— Поговорим о чем-нибудь более веселом, — предлагает она, когда официант вносит баранину на ребрышках, разговор, однако, переключается на катастрофы глобального масштаба: уничтожение дождевых лесов, парниковый эффект, распространение атомного оружия. Когда рассуждаешь о всеобщей гибели, сокрушаешься о судьбе планеты, а не о своей, это помогает отвлечься. Но мысль о девчушке никуда не уходит. После девчушки придет черед сиделок, медбратьев, толкающих инвалидное кресло: вот какое будущее надвигается, и боль в суставах — его предвестие.
После мусса из белого шоколада, увенчанного веточкой мяты, гости отодвигают стулья, стекаются к ней. Эрнеста, отмечает она, тоже окружают поклонники, нагибаются пониже, чтобы его расслышать. Ей рассказывают, как осрамились Эндрю Дэнфорт и его последняя жена: они обвинили гостившего у них приятеля в том, что он украл один из ранних рисунков Дэнфорта, на самом же деле горничная сняла рисунок, чтобы стереть пыль, и не вернула на место. Сплетня ее порадовала, как и всякий чернящий Эндрю рассказ, но сегодня ей едва удается выжать из себя улыбку. Старые распри выдохлись, как выдохлась и она.
Головокружение возвращается, хотелось бы списать его на выпитое за ужином вино, но она знает: не в вине дело. Сосуды мозга остекленели, кислород не проходит. Вдруг ее молитвы и будут услышаны. Она кивает Монике, чья галерея оплатила ужин, говорит, что ей пора.

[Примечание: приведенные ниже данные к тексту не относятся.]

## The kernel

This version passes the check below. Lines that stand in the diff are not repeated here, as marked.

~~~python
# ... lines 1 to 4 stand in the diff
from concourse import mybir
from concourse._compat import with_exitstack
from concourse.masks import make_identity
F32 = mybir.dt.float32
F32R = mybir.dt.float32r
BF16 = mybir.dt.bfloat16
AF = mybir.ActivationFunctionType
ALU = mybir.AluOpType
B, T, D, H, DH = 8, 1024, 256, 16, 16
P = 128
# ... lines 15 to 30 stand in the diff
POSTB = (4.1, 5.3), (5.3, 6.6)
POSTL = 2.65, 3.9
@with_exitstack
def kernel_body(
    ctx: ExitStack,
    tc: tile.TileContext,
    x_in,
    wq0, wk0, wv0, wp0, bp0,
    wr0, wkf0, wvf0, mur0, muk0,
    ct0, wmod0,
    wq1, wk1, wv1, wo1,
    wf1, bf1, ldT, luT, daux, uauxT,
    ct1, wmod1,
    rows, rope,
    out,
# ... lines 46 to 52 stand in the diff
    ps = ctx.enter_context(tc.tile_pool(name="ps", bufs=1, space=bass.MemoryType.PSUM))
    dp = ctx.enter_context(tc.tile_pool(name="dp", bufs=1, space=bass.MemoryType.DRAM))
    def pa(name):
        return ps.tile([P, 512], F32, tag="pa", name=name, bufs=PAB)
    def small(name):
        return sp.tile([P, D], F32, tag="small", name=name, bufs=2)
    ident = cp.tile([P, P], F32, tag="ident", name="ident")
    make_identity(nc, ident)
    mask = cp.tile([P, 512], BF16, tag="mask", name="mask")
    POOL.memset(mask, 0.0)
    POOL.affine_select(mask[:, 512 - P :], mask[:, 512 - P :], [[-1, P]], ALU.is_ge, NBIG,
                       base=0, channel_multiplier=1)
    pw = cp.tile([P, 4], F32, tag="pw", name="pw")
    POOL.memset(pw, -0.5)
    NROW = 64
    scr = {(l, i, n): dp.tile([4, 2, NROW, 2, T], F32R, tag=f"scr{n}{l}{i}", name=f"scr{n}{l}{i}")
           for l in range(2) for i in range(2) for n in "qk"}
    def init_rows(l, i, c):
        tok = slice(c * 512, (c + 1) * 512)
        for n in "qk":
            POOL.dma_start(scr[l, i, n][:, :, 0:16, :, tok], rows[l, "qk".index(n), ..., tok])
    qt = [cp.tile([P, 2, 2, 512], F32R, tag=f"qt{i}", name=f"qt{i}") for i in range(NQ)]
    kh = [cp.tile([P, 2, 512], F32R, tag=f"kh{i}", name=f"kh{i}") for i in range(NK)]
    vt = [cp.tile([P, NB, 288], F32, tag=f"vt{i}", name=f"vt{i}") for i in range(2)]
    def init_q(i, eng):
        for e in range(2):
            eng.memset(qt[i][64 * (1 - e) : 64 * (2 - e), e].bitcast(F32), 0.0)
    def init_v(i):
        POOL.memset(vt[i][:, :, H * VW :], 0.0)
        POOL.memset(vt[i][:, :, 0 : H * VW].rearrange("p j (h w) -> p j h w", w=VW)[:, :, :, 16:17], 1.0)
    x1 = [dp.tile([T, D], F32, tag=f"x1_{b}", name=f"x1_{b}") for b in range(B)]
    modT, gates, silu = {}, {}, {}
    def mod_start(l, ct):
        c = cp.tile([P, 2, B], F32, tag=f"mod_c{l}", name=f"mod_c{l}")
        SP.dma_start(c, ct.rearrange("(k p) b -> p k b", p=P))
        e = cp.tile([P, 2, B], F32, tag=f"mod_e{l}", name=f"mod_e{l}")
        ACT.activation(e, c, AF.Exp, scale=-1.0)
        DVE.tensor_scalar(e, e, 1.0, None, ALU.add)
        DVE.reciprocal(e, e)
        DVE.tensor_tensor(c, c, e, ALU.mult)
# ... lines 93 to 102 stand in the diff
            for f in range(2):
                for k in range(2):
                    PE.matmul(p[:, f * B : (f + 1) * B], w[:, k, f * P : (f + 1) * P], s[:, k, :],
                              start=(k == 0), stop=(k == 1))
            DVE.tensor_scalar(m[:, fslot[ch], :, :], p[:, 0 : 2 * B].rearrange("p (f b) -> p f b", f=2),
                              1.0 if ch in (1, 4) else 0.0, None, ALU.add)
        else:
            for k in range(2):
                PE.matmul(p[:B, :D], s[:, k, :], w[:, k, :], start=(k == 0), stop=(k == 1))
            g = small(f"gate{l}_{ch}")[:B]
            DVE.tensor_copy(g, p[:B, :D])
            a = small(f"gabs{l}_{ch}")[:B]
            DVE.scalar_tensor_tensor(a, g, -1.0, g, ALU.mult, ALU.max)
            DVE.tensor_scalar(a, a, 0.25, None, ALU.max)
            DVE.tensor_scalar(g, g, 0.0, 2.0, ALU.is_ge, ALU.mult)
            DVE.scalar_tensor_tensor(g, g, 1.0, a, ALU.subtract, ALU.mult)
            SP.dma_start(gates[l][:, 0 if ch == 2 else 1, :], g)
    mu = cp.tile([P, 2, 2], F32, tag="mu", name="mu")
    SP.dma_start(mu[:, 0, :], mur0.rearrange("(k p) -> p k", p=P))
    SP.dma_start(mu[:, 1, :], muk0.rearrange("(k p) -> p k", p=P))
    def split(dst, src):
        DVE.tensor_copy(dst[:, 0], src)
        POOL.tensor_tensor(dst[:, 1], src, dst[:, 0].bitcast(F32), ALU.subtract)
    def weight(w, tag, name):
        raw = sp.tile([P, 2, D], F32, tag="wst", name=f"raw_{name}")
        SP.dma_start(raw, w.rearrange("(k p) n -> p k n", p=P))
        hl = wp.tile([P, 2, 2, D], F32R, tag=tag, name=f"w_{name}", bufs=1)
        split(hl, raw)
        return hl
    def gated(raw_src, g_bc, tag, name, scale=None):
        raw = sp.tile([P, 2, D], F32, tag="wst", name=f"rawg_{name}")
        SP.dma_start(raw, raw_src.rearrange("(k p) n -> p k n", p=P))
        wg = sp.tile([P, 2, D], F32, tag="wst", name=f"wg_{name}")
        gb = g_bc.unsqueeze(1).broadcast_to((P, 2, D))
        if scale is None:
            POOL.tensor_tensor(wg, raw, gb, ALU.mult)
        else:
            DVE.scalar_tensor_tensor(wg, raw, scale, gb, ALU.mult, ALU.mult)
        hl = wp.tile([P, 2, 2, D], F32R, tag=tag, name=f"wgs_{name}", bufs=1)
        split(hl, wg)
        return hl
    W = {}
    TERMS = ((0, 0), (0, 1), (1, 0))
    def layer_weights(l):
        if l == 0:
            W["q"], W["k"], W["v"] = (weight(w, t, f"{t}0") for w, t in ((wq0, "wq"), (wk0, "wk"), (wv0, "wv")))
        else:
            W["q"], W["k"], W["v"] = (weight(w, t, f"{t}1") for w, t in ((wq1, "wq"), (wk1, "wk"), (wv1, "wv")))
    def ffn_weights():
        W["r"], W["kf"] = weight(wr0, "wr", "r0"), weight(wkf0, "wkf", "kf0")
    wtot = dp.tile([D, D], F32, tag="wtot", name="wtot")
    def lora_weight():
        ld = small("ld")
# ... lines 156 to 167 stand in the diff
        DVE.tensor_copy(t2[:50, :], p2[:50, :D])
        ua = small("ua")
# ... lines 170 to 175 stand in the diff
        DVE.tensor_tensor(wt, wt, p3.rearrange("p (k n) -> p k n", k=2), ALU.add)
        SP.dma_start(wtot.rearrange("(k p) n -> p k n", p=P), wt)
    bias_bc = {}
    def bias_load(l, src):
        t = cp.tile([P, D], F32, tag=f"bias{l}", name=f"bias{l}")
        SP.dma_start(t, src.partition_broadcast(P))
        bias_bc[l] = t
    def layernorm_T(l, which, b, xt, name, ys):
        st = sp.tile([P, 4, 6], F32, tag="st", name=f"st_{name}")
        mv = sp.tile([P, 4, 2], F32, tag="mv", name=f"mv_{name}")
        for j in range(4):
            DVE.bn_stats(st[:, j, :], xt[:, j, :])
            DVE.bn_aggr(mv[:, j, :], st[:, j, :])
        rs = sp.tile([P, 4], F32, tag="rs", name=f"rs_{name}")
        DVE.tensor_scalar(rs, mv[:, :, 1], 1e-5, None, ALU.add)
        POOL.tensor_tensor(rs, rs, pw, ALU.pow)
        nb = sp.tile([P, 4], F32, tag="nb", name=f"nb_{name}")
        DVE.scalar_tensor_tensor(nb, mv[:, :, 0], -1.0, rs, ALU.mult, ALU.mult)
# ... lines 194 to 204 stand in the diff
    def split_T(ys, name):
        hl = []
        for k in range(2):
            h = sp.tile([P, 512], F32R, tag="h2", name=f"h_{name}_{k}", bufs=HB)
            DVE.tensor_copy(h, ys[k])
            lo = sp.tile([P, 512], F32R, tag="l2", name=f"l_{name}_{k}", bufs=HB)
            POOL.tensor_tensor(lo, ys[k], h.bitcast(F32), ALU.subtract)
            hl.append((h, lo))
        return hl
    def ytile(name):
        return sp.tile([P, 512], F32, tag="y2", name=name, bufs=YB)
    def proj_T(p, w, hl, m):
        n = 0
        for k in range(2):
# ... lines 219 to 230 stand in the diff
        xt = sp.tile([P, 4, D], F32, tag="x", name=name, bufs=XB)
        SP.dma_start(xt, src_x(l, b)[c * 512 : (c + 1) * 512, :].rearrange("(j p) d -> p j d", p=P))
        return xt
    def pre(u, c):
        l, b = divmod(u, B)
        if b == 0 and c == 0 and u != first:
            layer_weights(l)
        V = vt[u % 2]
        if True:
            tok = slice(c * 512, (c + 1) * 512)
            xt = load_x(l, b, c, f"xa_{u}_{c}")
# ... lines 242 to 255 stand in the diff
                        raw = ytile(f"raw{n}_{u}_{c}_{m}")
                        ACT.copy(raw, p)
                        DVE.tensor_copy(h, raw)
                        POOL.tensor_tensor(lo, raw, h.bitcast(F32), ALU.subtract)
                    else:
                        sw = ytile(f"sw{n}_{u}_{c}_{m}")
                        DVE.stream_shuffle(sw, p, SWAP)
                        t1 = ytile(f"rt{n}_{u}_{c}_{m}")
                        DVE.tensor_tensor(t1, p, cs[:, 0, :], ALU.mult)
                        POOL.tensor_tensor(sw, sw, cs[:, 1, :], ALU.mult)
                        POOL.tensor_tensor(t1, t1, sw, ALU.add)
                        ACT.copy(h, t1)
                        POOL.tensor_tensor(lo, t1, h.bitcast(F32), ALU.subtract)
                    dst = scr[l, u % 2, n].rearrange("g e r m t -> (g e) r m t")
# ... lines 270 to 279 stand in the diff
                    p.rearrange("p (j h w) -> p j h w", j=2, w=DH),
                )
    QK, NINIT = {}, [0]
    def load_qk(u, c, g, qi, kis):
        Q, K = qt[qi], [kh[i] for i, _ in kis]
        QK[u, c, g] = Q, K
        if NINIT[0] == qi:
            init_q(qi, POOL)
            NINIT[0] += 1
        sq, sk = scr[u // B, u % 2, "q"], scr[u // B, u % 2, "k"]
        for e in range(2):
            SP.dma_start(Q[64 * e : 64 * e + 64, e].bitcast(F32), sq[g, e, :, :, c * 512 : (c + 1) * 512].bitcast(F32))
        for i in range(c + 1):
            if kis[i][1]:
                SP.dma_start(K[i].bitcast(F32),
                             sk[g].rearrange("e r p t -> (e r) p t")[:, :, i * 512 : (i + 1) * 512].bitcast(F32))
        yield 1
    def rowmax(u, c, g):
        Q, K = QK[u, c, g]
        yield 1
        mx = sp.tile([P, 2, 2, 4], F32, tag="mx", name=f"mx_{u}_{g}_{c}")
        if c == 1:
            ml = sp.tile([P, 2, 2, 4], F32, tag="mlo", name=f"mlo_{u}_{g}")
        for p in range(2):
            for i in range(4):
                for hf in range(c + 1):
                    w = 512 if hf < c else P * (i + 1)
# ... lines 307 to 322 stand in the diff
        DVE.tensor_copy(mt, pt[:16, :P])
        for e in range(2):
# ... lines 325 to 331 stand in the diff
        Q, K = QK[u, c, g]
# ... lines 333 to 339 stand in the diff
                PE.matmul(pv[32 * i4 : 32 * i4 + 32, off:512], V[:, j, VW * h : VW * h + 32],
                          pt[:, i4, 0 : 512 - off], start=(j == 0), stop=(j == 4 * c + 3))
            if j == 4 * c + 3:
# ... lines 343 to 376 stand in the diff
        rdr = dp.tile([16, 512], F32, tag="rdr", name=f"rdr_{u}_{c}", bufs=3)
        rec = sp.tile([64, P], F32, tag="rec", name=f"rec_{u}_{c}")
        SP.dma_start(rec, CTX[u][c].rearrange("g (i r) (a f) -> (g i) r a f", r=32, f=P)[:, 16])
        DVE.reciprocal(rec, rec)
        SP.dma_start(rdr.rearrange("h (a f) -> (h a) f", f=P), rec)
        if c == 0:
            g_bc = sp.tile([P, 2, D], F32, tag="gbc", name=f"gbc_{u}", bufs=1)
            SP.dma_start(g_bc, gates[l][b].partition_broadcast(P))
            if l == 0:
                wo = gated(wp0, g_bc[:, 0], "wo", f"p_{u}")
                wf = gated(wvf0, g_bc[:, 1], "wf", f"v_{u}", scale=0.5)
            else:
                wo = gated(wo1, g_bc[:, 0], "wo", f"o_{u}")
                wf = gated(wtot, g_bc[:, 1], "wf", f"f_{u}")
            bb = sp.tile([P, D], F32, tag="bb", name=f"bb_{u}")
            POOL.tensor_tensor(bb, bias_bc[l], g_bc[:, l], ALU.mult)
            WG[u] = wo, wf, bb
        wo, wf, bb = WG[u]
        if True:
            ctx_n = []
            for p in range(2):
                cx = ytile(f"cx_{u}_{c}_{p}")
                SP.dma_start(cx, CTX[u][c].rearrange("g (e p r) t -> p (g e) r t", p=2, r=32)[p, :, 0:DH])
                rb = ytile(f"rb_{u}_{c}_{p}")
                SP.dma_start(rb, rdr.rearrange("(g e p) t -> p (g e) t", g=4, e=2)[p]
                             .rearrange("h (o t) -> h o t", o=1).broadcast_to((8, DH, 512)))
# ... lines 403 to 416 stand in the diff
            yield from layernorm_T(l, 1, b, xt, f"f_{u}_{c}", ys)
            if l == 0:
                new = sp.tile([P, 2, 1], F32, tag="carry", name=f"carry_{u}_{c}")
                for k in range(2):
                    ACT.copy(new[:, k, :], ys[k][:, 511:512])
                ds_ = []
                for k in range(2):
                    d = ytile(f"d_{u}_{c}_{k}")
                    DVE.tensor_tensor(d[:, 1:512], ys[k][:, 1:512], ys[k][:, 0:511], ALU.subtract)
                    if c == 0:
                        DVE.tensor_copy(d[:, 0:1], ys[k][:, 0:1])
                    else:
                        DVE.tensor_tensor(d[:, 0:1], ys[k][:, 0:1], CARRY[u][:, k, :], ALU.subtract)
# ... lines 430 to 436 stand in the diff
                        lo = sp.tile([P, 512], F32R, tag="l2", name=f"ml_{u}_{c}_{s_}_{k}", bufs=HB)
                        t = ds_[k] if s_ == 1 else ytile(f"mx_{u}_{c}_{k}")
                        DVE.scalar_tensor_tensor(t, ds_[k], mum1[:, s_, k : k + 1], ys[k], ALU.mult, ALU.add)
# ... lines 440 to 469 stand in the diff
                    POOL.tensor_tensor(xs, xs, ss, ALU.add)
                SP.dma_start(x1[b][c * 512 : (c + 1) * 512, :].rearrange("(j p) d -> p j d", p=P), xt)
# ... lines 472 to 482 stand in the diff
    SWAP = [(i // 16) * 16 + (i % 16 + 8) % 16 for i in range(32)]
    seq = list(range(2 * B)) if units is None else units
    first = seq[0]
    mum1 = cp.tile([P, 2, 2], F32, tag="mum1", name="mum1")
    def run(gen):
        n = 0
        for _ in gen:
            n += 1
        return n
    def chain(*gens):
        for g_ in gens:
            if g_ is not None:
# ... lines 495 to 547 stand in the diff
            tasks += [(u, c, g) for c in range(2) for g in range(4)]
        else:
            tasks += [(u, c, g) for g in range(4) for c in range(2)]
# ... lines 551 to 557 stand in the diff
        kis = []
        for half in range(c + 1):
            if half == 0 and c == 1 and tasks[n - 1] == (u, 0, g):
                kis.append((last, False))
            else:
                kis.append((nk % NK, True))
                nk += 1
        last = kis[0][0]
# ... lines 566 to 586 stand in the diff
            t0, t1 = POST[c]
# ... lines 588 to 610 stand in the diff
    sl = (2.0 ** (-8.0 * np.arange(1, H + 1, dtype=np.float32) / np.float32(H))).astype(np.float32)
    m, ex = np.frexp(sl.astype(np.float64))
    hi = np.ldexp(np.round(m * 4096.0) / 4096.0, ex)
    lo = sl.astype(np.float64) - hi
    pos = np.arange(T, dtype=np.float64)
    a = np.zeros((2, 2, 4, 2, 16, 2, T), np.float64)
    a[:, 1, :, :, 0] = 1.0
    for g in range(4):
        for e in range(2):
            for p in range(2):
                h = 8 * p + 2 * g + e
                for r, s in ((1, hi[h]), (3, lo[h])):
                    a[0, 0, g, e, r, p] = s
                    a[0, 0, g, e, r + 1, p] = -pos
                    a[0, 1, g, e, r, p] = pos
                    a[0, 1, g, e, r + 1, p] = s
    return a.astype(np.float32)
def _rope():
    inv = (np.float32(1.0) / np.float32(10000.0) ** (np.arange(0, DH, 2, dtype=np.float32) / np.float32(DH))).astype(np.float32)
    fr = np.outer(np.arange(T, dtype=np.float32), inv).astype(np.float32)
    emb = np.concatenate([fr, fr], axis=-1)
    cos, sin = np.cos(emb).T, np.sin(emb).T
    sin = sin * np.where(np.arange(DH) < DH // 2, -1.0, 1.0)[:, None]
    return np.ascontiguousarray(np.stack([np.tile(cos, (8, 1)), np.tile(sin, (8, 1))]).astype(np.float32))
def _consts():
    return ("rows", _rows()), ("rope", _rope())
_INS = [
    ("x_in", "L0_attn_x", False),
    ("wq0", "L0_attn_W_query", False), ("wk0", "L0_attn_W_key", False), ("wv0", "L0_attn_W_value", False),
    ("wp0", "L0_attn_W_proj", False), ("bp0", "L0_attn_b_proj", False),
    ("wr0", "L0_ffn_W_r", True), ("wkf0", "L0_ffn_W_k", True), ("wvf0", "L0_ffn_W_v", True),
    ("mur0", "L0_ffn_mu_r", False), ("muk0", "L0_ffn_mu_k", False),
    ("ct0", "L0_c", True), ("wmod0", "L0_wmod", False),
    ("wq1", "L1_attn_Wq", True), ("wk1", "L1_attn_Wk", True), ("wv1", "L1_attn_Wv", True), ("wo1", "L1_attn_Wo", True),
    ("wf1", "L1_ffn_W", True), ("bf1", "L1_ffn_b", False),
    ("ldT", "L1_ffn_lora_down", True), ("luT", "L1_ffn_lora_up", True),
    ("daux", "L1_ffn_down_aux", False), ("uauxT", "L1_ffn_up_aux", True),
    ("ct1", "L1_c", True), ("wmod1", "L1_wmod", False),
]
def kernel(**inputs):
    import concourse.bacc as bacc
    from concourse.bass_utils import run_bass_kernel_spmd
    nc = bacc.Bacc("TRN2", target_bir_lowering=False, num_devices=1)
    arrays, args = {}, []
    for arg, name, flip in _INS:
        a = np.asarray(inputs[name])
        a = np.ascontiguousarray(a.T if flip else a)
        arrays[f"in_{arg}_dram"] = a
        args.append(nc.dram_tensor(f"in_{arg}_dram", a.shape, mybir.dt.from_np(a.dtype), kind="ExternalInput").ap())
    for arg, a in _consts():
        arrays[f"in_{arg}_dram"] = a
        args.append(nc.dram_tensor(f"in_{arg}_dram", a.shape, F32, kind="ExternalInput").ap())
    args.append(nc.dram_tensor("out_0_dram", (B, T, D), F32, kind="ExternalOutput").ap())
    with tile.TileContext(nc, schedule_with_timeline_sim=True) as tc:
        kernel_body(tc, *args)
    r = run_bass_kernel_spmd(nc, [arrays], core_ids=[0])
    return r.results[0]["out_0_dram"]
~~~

— Ну как можно, — сокрушается Моника. — Нельзя же уйти посреди своего чествования. Что-нибудь не так?
— Все замечательно, — Белла треплет ее по руке. — Просто я старая, быстро устаю, и мне надо бы прилечь.
— Тебе никогда не быть старой, — упорствует Моника.
Однако вызывается отвезти Беллу и отказа не принимает, хоть Белла и уговаривает ее не покидать гостей. Артритный юнец помогает Белле встать, неспешно ведет ее к двери. Все сгрудились вокруг нее, чмокают в щеки, долго, до боли, жмут руку. Она — чудо, твердят они, под конец это звучит уже как надгробная речь, последнее «прости».
— Проводить тебя наверх? — справляется Моника, когда они подъезжают к дому Беллы, но Белла уговаривает ее вернуться в ресторан.
— Точно?
— Точно-точно. Ничего со мной не случится, я всегда поднимаюсь сама.
А о том, что послезавтра она уже не смогла бы так сказать, умалчивает. И Моника после суматошного обмена поцелуями и благодарностями отбывает. Теперь остается только втащиться наверх, выпростаться — в последний раз — из платья своими силами.
Но сначала она позвонит сестре, той сегодня стукнуло семьдесят четыре. Наоми уже лет пять вдовеет, живет в цокольном этаже дома в хорошем районе Бруклина, километрах в трех от тех мест, где они выросли. Сын и дочь, чередуясь, навещают ее по субботам-воскресеньям, так что она может пичкать внуков ругелах[54]
, ахать и охать над их рисунками, потом лепить их к холодильнику магнитиками в виде фруктов. Когда Белла говорит, что Наоми прожила жизнь хорошо, та взрывается:— Не морочь мне голову, шейне[55]
. Сама знаешь, тебе такая жизнь была бы не по нутру.— Я тебя разбудила? — спрашивает Белла, когда Наоми берет трубку.
— Ты что? Какой у меня сон. Собираюсь в честь дня рождения принять на ночь снотворное. Лучше подарка не придумаешь. Ну как прошло чествование?
— Прекрасно. Правда-правда, очень славно. О чем ты думаешь, Наоми, когда не можешь заснуть?
— О разных глупостях. Что не пригласила в гости мистера Зинке, когда умерла его жена, собиралась-собиралась, а его тем временем определили в дом престарелых. Что надо было подтянуть по математике внучку миссис Хейман: она отставала.
— О своих прегрешениях.
— Да, о прегрешениях. А ты?
— О том же, наверное. Внуки тебя поздравили?
— А то нет.
— Как они там? Расскажи.
— Джозеф подыскал работу на лето, будет продавать в разнос ножи. Кухонные. Не уверена, что это так уж хорошо. Ты же знаешь, Бруклин нынче… Шейне, тебе плохо?
— Да нет, все хорошо. Если не считать суставов.
— С каких это пор тебя стали интересовать бруклинские новости? Сдаешь, что ли? От моих внуков только и слышишь: «Он так сдал, совсем не фурычит». Слышала такое?
И Беллу, отринувшую идишкайт лет семьдесят назад, на время спасает от одиночества ломаный говор ее детства, с его насморочными «х», стоящими, будто кол в горле.